Lines holding the word "None" are the ones to copy from the data below.

[Excerpts from a dataset]
○ ○ ○

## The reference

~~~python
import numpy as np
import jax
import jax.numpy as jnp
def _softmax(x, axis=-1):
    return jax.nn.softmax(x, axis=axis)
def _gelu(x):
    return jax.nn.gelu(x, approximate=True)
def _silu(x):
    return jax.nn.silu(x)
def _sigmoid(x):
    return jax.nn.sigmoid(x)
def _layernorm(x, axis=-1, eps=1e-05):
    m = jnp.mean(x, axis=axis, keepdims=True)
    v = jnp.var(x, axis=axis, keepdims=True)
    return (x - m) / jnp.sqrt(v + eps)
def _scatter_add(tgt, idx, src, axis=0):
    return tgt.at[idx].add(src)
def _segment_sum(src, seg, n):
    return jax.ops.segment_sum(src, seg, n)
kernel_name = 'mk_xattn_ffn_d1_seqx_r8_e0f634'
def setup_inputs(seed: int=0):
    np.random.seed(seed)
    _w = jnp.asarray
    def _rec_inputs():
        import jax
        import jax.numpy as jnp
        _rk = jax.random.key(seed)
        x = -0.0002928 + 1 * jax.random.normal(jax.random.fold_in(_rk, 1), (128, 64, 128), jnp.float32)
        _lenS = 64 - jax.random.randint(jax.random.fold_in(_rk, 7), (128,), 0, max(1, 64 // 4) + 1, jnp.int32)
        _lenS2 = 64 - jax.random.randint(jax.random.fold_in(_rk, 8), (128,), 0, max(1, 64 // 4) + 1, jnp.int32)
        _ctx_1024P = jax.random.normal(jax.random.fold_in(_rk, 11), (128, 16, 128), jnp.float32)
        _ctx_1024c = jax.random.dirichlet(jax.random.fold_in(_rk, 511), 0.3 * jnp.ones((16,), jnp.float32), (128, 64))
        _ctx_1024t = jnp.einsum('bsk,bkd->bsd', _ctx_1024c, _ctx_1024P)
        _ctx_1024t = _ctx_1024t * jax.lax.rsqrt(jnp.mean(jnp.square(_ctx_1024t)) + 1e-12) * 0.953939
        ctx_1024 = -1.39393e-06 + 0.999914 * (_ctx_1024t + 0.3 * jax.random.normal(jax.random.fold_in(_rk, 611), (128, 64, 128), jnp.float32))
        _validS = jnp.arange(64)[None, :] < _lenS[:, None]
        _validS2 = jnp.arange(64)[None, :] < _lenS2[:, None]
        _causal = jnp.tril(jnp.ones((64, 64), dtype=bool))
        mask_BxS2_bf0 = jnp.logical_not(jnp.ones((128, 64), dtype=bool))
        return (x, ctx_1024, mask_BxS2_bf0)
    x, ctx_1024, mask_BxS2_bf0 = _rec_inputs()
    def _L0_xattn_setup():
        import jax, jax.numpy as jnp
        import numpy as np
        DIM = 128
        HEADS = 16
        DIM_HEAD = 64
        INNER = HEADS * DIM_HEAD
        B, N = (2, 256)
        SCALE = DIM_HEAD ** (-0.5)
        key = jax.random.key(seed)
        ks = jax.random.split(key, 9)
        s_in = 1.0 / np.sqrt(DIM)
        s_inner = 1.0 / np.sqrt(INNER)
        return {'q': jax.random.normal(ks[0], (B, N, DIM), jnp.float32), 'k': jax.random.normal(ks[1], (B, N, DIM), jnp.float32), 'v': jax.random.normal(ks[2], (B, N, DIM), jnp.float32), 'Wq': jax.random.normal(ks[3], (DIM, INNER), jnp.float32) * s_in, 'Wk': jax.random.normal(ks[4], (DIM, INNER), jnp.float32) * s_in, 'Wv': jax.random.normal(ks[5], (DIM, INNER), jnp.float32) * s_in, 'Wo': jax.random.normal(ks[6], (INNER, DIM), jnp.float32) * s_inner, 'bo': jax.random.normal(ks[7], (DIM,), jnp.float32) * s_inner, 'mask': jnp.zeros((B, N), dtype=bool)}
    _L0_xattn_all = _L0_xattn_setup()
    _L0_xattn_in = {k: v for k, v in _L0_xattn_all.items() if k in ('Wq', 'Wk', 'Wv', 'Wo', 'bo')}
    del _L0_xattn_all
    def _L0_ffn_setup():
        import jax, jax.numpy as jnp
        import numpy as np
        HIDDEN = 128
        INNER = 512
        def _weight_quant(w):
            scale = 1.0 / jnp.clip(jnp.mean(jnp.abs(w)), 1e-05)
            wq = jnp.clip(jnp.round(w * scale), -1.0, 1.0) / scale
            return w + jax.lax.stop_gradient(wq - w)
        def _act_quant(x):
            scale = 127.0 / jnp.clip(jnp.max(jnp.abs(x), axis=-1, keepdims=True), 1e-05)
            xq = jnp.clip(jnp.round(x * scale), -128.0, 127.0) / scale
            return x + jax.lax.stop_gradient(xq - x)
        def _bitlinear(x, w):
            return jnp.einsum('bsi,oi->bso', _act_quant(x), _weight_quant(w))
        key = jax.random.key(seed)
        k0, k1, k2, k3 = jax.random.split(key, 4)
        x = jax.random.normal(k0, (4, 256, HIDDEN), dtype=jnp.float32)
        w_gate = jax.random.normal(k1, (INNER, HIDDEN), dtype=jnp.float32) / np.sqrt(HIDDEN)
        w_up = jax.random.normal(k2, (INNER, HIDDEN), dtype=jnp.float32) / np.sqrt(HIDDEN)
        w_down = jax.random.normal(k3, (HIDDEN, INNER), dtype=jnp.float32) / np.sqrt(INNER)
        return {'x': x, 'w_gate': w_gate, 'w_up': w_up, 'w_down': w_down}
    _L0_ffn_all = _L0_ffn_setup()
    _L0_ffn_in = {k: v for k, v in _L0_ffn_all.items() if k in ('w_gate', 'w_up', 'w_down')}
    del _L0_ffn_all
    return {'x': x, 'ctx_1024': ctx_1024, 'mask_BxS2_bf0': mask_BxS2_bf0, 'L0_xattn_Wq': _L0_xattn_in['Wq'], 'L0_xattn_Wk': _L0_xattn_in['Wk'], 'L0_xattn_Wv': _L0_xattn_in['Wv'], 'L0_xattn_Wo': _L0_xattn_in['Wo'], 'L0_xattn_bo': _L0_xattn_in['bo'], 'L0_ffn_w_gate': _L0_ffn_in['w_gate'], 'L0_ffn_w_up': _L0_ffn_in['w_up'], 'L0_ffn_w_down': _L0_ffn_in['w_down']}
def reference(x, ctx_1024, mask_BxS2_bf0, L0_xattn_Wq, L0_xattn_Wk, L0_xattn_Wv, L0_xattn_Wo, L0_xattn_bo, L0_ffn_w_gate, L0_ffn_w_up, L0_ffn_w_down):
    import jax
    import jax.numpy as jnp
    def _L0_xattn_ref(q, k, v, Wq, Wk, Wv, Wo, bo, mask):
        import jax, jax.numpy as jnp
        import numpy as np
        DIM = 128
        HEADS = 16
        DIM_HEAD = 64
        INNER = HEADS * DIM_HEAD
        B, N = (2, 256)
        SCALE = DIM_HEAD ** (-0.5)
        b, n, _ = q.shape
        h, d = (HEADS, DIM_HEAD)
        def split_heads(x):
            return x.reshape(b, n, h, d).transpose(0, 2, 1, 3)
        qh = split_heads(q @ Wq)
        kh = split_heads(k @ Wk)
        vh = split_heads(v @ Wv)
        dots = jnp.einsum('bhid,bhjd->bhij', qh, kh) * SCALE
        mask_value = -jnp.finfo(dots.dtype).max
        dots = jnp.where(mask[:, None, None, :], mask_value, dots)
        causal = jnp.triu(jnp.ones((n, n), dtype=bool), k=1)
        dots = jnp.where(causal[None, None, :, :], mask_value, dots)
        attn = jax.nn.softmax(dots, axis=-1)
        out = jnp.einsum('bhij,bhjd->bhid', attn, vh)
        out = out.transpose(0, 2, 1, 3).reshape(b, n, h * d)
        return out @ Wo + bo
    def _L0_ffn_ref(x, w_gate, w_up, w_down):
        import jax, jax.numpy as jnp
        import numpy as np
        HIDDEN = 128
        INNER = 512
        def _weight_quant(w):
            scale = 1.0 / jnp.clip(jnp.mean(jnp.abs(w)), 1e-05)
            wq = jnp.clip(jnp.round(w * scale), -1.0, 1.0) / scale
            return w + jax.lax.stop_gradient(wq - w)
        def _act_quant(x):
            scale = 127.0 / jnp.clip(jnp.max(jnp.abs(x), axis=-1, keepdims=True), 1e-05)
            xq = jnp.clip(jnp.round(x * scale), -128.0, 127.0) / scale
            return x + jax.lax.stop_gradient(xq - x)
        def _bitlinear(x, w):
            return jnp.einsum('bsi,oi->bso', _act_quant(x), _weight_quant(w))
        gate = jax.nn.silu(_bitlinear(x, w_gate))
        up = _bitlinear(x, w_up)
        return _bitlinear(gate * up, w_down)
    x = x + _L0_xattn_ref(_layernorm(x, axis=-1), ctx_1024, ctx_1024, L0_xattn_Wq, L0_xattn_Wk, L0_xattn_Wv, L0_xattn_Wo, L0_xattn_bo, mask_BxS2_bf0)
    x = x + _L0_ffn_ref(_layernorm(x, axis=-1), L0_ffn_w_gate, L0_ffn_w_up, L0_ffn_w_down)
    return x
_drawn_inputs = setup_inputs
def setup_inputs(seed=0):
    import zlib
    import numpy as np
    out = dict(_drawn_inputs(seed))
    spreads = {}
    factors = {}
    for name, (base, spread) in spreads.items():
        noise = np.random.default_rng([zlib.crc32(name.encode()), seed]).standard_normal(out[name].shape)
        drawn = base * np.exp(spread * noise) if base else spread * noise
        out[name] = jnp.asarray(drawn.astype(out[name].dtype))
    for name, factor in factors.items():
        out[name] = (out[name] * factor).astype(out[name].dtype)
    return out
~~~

○ ○ ○

*Task result*
        _validS = jnp.arange(64)[None, :] < _lenS[:, None]
        _validS2 = jnp.arange(64)[None, :] < _lenS2[:, None]
        dots = jnp.where(mask[:, None, None, :], mask_value, dots)
        dots = jnp.where(causal[None, None, :, :], mask_value, dots)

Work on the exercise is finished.